In case you’re wondering, sugar alcohols do occur naturally, but not in the huge amounts you would find in sugar-free foods; you’ve probably heard of a few such as xylitol, sorbitol, erythritol and many other names ending in -tol. They mimic the sweetness of table sugar, but are usually lower in calories than real sugar.
Despite much controversy on the Internet, there are calories in fiber, depending on the fiber classification. Most sources would say fiber contains “negative calories” because the body lacks enough digestive enzymes to break them down into usable energy, but bacteria in the colon can convert some fiber into available energy (in the form of short-chain fatty acids ). By putting the calories anywhere between 1.5-2.5 calories per gram, depending on the type, there is simply no consensus on this. Meanwhile, the calorie content of sugar alcohol ranges from 1.5 to 3 calories per gram, also depending on the type of sugar alcohol.
So, neither fiber nor sugar alcohol are really high-calorie foods. However, in daily real amounts, the calories from any of them are so low that they are not worth worrying about. We’ve already written about “free food” that you can eat in reasonable amounts without requiring close monitoring of your food intake if you do. But you shouldn’t completely ignore them, thinking that calories just disappear into the ether (although some of them may well disappear in your feces if you eat a lot of fiber).
So what is net carbohydrate?
Net carbs are determined from total carbs minus dietary fiber and sugar alcohols. Net carbohydrates are also known by other names: “effective” carbohydrates or “effective” carbohydrates. Currently, the FDA has not yet developed any firm guidelines for low-carb foods so that a manufacturer can legally declare their foods are indeed low-carb.

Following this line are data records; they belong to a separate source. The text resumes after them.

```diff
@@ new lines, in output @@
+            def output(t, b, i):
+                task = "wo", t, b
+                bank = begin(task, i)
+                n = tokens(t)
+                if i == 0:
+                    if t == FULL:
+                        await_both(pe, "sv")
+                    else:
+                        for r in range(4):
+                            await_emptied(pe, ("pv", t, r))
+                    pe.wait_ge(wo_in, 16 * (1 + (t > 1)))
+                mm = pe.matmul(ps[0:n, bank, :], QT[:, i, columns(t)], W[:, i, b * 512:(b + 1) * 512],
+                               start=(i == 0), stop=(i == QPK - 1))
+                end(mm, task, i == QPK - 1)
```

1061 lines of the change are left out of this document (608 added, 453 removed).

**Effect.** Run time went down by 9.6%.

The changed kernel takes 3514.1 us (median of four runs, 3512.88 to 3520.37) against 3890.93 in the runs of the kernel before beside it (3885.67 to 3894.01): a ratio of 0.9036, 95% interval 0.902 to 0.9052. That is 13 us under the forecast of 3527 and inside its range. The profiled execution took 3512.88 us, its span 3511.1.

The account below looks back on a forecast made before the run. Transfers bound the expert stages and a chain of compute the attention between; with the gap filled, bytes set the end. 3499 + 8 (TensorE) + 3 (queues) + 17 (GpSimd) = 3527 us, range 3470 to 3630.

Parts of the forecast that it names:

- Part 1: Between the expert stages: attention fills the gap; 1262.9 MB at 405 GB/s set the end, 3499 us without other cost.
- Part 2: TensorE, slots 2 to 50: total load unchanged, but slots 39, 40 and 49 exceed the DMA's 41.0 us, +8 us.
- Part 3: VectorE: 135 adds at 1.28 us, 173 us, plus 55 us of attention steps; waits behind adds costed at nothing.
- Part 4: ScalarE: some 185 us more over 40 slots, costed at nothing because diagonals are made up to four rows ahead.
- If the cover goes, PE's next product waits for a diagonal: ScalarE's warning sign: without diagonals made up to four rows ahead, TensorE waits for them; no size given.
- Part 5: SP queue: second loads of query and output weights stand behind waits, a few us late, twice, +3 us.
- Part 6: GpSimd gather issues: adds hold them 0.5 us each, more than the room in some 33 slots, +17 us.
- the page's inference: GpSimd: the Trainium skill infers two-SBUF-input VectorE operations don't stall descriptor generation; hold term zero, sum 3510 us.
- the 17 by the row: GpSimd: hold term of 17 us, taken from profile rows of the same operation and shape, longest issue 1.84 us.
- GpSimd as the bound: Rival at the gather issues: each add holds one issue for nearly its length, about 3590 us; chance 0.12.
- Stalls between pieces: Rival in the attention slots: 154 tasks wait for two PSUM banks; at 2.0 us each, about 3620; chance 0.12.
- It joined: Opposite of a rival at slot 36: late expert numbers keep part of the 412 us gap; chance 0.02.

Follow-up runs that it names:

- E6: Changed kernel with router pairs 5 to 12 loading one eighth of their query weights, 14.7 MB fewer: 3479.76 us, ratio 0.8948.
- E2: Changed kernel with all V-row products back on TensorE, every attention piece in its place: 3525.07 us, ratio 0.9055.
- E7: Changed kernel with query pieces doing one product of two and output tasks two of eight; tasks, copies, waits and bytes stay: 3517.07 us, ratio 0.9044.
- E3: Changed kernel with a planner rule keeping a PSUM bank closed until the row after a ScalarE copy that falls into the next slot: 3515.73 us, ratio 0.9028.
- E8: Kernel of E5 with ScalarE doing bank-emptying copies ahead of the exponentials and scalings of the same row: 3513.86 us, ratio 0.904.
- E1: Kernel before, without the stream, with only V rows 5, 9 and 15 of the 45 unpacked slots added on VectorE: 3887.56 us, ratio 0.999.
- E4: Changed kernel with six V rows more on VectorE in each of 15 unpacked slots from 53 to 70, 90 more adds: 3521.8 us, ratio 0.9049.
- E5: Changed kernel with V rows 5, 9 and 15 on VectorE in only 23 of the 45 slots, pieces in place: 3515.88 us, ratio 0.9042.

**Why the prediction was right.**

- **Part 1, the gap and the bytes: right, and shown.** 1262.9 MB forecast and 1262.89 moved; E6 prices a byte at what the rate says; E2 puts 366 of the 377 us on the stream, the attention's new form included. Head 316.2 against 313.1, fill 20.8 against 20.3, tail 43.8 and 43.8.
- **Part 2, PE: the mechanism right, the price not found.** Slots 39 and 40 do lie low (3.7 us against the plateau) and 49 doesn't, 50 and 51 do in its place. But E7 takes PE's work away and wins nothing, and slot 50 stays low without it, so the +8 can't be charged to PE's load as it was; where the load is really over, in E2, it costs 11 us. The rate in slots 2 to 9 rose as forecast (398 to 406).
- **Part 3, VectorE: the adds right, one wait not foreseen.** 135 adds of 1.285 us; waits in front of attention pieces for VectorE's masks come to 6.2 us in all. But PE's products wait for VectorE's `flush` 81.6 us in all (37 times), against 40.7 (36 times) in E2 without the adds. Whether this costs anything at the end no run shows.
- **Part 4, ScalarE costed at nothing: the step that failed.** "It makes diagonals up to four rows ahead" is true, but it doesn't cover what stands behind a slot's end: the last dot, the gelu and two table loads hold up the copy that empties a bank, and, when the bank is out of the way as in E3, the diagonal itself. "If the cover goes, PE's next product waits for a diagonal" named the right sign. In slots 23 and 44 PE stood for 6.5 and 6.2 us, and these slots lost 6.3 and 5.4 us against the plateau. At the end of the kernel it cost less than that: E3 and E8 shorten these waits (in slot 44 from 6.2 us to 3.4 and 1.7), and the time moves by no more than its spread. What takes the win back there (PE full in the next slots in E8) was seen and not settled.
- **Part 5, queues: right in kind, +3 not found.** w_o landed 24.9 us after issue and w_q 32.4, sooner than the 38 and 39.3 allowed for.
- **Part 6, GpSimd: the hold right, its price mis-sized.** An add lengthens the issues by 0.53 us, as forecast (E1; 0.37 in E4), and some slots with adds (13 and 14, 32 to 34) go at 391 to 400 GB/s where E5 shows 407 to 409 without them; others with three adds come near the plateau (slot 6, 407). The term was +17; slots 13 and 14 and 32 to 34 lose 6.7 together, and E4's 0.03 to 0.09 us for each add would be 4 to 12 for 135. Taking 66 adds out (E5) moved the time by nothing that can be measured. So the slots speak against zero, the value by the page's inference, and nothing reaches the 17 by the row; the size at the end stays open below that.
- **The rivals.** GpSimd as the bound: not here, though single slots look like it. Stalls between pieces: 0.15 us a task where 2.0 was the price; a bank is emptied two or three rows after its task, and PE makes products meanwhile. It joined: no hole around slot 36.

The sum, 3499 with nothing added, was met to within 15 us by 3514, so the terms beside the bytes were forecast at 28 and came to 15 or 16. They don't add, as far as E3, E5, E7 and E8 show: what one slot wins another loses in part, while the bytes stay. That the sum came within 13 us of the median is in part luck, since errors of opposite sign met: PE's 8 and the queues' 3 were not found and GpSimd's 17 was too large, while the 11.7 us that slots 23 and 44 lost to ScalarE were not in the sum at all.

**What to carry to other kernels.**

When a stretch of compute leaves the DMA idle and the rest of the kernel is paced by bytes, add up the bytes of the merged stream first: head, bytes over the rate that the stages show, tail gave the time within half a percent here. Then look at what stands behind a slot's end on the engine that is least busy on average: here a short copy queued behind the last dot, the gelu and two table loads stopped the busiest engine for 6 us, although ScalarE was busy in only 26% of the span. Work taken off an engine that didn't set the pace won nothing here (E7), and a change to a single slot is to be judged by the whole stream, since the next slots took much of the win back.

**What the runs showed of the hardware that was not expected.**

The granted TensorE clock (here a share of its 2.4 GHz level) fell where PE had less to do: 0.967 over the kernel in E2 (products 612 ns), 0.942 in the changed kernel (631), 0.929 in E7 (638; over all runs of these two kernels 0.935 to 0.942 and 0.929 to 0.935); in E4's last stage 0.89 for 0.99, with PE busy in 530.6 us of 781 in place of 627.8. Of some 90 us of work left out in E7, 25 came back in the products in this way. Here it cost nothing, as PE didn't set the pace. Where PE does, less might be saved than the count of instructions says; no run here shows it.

In other words, manufacturers can say whatever they want, except that they explicitly state that the product is low-carb.
This labeling of effective carbohydrates makes some sense for diabetics, as they must control their carbohydrate intake – particularly refined sugar, which rapidly raises blood sugar – for health reasons. Typically, diabetics must differentiate between the types of carbohydrates in their food to determine how much total carbohydrates will actually affect their blood sugar levels.

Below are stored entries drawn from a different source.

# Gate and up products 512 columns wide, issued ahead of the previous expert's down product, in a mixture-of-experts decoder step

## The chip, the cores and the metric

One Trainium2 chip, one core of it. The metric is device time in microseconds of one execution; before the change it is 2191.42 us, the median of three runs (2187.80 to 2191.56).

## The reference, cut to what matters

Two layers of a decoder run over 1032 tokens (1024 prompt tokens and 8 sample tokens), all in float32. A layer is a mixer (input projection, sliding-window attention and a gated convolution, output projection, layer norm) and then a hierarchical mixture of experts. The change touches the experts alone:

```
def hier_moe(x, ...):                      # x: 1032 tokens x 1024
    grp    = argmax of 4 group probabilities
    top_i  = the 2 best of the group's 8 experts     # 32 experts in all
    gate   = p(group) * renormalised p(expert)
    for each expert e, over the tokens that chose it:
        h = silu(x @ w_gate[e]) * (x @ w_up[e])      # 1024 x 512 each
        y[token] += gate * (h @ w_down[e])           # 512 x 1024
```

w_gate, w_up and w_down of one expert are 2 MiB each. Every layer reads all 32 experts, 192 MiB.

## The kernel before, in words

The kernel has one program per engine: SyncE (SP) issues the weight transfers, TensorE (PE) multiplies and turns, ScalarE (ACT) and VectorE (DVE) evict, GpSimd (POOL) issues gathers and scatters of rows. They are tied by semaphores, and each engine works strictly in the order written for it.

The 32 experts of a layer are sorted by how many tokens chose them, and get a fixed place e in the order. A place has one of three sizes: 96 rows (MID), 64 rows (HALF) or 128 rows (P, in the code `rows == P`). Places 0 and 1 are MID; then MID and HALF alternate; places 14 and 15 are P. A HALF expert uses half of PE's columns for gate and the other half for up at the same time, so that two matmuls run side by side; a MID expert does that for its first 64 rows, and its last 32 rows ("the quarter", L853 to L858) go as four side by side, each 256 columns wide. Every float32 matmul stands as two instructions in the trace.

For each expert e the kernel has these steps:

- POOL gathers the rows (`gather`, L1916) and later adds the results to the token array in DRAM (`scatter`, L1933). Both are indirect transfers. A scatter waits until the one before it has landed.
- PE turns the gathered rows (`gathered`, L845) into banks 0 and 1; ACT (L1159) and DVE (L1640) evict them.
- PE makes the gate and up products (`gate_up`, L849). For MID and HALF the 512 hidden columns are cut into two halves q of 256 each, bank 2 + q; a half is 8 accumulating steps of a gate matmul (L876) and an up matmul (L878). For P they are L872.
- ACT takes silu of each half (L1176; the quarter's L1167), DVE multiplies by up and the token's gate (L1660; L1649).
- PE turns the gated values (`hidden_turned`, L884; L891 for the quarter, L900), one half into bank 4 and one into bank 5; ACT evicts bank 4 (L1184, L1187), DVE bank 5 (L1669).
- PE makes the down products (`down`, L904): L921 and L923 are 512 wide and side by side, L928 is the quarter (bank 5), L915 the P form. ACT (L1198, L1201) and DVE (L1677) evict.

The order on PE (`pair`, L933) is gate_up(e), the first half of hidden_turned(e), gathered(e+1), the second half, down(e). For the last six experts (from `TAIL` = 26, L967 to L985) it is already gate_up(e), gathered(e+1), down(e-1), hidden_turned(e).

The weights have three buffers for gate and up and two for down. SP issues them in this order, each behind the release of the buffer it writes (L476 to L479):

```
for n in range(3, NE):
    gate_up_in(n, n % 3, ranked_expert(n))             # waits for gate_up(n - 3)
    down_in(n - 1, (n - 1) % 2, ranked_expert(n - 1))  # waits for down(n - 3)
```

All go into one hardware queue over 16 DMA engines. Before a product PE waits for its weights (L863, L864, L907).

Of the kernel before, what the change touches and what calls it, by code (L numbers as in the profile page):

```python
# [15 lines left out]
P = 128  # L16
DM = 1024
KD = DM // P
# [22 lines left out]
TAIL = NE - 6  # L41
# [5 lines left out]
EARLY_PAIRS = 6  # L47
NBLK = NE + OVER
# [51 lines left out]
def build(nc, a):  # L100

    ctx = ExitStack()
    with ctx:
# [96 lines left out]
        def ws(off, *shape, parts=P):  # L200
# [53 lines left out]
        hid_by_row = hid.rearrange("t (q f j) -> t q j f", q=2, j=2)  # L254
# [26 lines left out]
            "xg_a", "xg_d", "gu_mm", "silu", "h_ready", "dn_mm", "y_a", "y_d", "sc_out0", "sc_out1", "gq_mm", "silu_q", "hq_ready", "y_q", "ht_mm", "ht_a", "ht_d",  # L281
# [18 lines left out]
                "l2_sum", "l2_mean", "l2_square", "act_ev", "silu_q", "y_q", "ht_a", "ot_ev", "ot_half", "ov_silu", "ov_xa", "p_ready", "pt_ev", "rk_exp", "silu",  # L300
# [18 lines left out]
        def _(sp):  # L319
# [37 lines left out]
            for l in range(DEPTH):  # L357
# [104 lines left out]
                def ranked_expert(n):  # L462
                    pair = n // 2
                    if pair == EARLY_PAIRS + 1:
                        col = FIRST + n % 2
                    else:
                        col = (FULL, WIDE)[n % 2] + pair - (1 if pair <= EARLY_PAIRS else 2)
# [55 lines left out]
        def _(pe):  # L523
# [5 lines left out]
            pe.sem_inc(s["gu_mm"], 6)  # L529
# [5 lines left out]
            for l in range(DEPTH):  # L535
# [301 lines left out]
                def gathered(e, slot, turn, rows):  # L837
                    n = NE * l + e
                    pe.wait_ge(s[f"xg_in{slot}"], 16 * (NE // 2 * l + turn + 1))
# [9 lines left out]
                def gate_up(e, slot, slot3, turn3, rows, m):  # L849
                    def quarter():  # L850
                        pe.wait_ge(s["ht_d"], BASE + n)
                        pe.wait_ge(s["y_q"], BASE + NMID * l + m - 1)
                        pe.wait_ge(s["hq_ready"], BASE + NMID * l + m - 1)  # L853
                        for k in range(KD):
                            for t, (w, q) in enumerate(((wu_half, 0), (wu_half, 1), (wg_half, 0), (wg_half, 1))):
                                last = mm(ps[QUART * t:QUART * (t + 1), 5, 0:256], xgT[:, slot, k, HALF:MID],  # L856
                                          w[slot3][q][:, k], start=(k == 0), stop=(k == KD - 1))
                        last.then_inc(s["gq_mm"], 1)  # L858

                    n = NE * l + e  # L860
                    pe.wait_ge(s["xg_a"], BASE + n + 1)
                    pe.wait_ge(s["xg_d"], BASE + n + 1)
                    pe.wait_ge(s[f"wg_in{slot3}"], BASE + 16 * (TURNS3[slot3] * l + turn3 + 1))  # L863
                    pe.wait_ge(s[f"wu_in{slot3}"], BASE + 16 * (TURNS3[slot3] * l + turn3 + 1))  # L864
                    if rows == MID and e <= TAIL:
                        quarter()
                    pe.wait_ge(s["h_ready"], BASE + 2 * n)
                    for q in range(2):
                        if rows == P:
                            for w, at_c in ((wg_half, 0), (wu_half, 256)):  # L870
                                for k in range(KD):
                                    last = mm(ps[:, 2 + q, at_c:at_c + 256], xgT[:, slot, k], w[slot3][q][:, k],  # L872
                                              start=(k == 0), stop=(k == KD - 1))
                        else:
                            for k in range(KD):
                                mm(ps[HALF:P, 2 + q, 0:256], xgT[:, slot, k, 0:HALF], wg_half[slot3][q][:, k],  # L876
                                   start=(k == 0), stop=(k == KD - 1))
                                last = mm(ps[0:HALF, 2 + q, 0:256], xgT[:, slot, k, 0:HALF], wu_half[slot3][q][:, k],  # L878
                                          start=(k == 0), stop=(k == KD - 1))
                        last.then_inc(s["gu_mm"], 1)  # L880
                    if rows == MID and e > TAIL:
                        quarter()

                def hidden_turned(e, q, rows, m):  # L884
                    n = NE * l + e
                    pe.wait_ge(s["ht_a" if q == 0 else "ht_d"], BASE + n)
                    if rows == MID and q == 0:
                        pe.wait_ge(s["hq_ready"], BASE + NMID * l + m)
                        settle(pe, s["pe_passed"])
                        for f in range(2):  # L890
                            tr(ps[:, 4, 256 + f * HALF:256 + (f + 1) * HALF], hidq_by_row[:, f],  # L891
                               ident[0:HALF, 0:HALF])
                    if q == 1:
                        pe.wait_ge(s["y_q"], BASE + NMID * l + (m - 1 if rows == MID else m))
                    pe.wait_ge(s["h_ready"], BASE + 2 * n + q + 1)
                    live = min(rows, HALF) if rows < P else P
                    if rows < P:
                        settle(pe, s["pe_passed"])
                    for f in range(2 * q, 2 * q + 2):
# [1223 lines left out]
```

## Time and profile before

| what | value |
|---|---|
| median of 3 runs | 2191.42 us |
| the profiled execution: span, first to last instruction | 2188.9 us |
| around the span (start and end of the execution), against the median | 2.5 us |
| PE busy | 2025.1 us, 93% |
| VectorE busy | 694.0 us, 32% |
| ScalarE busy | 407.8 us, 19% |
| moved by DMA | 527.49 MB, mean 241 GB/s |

Fiber and sugar alcohols interact differently in the body. In particular, most sugar alcohols are not (completely) digested or absorbed in the same way as sugar or starchy carbohydrates, and therefore have comparatively less – but still present – effects on blood sugar levels.
Fiber is special because it has a positive effect on blood glucose through a combination of several things: First, it blocks the absorption of carbohydrates (and other nutrients, including protein and fat) to some extent, which ultimately lowers total calories. absorbed by the body if fiber is eaten in large quantities; second, it delays gastric emptying, which is a fancy way of saying that food leaves your stomach more slowly. When this happens, you avoid the spikes in blood glucose levels that usually occur when you eat something that you digest quickly, like Kit-Kat.
Marketing trap
In the midst of this low-carb weight loss craze, you will see a variety of foods, usually high in carbohydrates, such as breads or tortillas, which contain “only such and such net carbs.” The mention of net carbs is the fact that food manufacturers don’t actually treat fiber and sugar alcohols as true carbs due to their aforementioned less significant effects on blood sugar. Hence, in some cases, you may even see “zero net carbs”.

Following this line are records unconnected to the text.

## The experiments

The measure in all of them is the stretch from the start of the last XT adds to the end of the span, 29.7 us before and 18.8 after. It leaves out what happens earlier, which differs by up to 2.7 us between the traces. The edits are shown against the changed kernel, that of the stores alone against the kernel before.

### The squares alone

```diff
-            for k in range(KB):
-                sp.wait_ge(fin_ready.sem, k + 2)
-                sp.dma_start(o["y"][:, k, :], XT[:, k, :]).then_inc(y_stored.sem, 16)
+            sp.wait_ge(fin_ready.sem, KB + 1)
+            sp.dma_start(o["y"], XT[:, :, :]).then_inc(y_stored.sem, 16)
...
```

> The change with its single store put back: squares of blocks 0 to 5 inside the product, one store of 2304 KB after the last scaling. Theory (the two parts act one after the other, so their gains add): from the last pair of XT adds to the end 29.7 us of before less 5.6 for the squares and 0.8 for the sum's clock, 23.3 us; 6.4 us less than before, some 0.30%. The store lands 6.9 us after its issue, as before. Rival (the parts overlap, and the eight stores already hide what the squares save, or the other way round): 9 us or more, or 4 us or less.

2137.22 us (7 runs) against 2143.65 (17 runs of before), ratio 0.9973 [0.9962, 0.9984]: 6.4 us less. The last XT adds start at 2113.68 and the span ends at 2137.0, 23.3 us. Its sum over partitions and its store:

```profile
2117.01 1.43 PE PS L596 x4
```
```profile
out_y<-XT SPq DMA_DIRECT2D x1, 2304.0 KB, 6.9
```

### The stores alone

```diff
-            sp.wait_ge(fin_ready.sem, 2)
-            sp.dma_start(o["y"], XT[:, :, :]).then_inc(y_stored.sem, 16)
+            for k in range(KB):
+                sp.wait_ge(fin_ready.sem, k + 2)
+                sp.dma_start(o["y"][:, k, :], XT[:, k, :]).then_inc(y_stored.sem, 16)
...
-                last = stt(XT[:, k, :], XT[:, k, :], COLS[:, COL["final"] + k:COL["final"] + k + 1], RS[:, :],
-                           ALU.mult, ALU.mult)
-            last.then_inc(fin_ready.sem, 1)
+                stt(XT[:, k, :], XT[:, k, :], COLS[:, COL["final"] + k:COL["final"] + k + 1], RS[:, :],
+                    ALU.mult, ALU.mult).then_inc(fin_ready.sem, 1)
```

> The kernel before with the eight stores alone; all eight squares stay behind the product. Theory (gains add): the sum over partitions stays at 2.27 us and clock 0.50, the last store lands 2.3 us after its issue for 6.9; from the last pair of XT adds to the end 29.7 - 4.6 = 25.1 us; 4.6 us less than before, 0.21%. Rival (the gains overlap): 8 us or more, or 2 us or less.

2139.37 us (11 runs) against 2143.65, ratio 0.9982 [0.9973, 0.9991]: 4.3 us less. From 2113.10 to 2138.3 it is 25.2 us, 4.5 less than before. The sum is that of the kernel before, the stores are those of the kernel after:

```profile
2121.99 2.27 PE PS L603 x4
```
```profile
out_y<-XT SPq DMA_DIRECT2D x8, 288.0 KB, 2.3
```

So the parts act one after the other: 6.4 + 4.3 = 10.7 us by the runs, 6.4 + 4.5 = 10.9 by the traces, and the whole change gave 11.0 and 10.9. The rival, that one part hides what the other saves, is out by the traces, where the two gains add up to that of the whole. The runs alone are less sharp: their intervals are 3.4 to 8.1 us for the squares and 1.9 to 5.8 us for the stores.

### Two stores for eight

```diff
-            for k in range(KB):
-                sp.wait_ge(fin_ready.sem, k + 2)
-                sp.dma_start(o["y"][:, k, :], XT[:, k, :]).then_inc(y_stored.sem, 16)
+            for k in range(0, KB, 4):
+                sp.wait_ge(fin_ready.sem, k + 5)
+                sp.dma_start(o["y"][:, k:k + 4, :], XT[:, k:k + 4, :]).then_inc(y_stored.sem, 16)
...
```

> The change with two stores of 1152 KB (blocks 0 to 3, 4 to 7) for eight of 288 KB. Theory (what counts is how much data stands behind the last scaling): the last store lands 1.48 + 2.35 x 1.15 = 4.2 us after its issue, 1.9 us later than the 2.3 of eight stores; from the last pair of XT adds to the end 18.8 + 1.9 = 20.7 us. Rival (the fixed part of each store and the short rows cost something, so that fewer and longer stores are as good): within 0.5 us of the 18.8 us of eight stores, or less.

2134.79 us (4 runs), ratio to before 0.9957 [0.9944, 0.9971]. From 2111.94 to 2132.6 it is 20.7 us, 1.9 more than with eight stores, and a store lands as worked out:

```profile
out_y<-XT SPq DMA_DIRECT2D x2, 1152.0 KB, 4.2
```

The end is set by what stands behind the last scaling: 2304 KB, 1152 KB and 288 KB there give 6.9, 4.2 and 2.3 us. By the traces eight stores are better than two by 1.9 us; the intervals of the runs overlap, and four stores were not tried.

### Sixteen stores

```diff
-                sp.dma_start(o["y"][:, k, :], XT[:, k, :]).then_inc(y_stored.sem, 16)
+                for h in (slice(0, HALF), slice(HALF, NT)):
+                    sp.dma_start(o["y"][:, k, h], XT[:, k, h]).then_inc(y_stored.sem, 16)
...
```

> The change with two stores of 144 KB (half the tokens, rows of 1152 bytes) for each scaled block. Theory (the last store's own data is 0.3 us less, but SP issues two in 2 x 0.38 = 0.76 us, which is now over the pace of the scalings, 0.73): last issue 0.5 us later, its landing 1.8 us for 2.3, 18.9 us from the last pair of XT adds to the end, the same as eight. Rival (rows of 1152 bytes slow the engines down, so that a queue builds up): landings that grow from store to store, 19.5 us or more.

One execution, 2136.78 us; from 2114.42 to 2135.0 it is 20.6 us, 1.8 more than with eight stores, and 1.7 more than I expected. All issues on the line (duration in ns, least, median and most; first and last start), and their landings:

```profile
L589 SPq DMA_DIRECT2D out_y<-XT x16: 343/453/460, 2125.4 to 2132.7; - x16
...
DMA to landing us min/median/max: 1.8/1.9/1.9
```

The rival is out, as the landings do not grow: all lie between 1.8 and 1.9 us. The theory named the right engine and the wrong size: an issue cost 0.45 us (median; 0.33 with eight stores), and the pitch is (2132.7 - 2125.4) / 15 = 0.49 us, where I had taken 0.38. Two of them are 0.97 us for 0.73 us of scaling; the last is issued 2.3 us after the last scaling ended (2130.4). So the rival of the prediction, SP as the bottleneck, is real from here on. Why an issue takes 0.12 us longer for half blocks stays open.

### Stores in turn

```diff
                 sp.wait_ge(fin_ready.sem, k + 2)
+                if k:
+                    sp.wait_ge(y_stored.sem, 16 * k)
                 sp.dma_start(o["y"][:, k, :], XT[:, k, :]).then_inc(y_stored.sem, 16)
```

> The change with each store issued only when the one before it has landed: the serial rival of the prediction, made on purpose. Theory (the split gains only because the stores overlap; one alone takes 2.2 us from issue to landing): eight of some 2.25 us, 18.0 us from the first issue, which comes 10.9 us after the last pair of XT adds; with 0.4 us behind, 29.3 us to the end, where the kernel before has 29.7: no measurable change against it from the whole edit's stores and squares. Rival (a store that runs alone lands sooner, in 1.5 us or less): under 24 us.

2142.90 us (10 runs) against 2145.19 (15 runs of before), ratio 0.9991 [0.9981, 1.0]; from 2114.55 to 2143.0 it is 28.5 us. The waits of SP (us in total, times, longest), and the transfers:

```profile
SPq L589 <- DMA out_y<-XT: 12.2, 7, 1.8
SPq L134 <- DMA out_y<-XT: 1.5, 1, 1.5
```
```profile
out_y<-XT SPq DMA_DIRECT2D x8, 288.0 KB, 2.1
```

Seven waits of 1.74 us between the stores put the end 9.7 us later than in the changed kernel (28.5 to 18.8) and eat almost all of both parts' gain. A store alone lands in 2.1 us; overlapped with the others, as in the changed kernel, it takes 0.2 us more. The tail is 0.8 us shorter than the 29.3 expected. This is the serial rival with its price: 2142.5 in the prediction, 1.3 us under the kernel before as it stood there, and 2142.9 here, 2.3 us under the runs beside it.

It has a very sour brine. For diabetics, labeling can be misleading because they should not completely exclude all sugar alcohols from the total carbohydrate intake. Nutritionists recommend that sugar alcohol be considered half of the total carbohydrate content of food. For example, if your food contains 18 grams of sugar alcohols, it is recommended that you count 9 grams as effective carbohydrates.
Another problem here is similar to the phenomenon we saw during the low fat and low fat craze back in the 90s : people might think they could completely ignore other carbs and overeat because of the halo effect of those foods – if they seem healthier. , there is more – that’s okay!